The reverse-engineering problem

The original system wasn't designed to be cloned. It was a monolith — messaging logic tangled with carrier APIs, phone number handling, and production database connections. I had to trace through the protocol logic, extract the messaging rules, and rebuild them as a standalone Next.js app with its own Node backend. The goal was behavioral fidelity: EzMsg should do exactly what the real system does, minus anything that touches actual phone numbers or carrier networks.

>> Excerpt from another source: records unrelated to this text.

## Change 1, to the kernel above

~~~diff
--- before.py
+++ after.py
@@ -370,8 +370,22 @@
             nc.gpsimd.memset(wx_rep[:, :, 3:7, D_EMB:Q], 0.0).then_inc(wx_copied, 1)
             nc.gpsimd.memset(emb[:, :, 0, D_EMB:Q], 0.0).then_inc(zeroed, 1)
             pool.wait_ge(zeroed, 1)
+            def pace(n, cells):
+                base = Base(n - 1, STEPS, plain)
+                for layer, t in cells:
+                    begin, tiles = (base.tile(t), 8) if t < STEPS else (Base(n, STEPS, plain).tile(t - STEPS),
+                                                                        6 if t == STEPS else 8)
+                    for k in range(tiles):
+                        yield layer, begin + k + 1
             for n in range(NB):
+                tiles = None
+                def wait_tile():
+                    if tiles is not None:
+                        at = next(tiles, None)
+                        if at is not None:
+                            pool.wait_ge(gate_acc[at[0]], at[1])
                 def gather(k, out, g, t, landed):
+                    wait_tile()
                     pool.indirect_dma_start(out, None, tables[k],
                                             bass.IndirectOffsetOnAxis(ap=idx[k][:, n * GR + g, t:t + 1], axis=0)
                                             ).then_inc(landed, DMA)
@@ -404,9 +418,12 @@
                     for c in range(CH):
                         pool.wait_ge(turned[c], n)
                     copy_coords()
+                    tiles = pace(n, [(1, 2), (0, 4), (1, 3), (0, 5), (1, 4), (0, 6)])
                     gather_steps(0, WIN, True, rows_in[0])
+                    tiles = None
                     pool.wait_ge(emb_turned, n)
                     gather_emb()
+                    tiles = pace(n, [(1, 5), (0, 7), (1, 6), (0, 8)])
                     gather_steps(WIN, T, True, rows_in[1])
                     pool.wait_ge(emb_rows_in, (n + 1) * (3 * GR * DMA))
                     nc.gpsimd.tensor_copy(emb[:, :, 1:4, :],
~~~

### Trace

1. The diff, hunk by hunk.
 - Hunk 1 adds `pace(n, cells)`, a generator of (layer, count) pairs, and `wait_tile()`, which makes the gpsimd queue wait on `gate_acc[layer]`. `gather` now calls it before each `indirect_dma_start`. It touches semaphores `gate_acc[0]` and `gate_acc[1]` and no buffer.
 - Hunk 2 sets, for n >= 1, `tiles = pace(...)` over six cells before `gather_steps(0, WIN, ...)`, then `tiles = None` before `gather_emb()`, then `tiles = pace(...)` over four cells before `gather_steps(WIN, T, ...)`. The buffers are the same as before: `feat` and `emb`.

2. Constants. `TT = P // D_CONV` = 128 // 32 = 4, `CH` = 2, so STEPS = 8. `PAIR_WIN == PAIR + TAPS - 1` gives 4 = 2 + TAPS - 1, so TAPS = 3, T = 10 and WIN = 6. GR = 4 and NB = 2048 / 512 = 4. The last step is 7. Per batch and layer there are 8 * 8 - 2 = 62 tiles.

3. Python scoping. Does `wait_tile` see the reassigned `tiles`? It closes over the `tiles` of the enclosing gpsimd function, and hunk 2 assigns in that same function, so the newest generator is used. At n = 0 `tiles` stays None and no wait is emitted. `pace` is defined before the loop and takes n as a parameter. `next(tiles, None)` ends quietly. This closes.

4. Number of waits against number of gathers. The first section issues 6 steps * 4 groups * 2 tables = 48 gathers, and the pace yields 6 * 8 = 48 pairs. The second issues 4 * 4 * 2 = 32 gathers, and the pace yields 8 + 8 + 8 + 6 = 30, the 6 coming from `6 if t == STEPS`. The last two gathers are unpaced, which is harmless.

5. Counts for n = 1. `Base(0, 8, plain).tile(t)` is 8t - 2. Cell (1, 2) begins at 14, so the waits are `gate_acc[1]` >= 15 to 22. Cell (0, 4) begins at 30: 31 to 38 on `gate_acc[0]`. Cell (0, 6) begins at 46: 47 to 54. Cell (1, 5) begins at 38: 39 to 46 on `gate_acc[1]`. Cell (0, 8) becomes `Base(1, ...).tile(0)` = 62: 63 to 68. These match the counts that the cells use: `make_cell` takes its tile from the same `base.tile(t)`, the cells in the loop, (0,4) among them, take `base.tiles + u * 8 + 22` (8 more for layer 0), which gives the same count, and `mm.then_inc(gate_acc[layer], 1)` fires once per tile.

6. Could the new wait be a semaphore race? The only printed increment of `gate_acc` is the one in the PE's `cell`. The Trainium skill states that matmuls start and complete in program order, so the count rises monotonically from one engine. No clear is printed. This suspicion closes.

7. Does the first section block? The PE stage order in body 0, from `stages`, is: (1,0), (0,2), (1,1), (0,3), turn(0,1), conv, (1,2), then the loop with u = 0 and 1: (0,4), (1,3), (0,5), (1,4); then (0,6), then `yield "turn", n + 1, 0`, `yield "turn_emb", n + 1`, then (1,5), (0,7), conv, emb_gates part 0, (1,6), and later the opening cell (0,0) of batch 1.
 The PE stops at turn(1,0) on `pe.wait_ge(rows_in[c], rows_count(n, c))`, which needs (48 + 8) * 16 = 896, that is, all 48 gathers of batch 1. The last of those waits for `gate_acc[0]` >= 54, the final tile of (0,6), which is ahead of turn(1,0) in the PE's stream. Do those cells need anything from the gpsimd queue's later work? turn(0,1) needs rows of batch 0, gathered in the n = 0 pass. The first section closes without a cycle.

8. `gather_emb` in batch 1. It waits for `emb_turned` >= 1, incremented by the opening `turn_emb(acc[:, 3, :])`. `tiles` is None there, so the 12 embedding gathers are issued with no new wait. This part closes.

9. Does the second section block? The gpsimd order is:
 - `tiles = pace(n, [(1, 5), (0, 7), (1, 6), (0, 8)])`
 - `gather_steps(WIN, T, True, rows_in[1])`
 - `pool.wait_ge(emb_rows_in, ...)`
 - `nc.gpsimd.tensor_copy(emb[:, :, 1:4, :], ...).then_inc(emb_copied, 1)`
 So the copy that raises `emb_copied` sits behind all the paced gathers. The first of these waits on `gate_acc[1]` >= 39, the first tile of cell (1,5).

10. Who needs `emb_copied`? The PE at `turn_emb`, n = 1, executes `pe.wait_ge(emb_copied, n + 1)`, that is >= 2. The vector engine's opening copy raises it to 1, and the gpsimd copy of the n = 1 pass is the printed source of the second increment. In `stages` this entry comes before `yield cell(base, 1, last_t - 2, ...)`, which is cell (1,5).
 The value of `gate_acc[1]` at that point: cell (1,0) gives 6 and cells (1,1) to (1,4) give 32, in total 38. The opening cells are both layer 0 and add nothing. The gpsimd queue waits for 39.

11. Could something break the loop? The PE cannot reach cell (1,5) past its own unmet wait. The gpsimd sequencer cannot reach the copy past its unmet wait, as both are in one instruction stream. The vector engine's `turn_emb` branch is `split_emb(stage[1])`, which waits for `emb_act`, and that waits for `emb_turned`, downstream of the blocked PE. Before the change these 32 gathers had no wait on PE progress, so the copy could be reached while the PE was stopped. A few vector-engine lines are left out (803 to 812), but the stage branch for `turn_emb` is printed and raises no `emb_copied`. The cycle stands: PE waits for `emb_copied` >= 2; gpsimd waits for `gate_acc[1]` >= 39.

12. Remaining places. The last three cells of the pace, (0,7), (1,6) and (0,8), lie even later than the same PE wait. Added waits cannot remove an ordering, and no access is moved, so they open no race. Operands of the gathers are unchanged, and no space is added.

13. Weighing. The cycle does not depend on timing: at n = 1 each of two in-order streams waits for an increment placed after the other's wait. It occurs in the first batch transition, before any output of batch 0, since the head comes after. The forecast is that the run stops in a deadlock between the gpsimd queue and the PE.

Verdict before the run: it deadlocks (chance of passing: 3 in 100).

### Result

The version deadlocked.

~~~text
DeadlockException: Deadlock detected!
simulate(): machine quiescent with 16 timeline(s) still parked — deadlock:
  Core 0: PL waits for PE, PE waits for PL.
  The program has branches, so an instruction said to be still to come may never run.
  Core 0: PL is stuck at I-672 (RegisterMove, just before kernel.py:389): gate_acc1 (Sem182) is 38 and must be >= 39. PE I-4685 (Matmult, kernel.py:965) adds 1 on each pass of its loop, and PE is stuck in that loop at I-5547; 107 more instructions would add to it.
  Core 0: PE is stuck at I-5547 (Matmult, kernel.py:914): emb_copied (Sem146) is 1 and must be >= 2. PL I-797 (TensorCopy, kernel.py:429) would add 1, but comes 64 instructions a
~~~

Auth for multiple researchers

Getting authentication right for a multi-researcher environment took more work than I expected. Different permission levels — admin, researcher, observer — each with different access to protocol configuration. The invite flow had to be clean enough that new lab members could onboard themselves without a walkthrough.

Where it is now

Deployed and used by UTSA Mobile Lab researchers for safe protocol testing. New lab members learn the messaging layer by using EzMsg instead of reading stale wikis.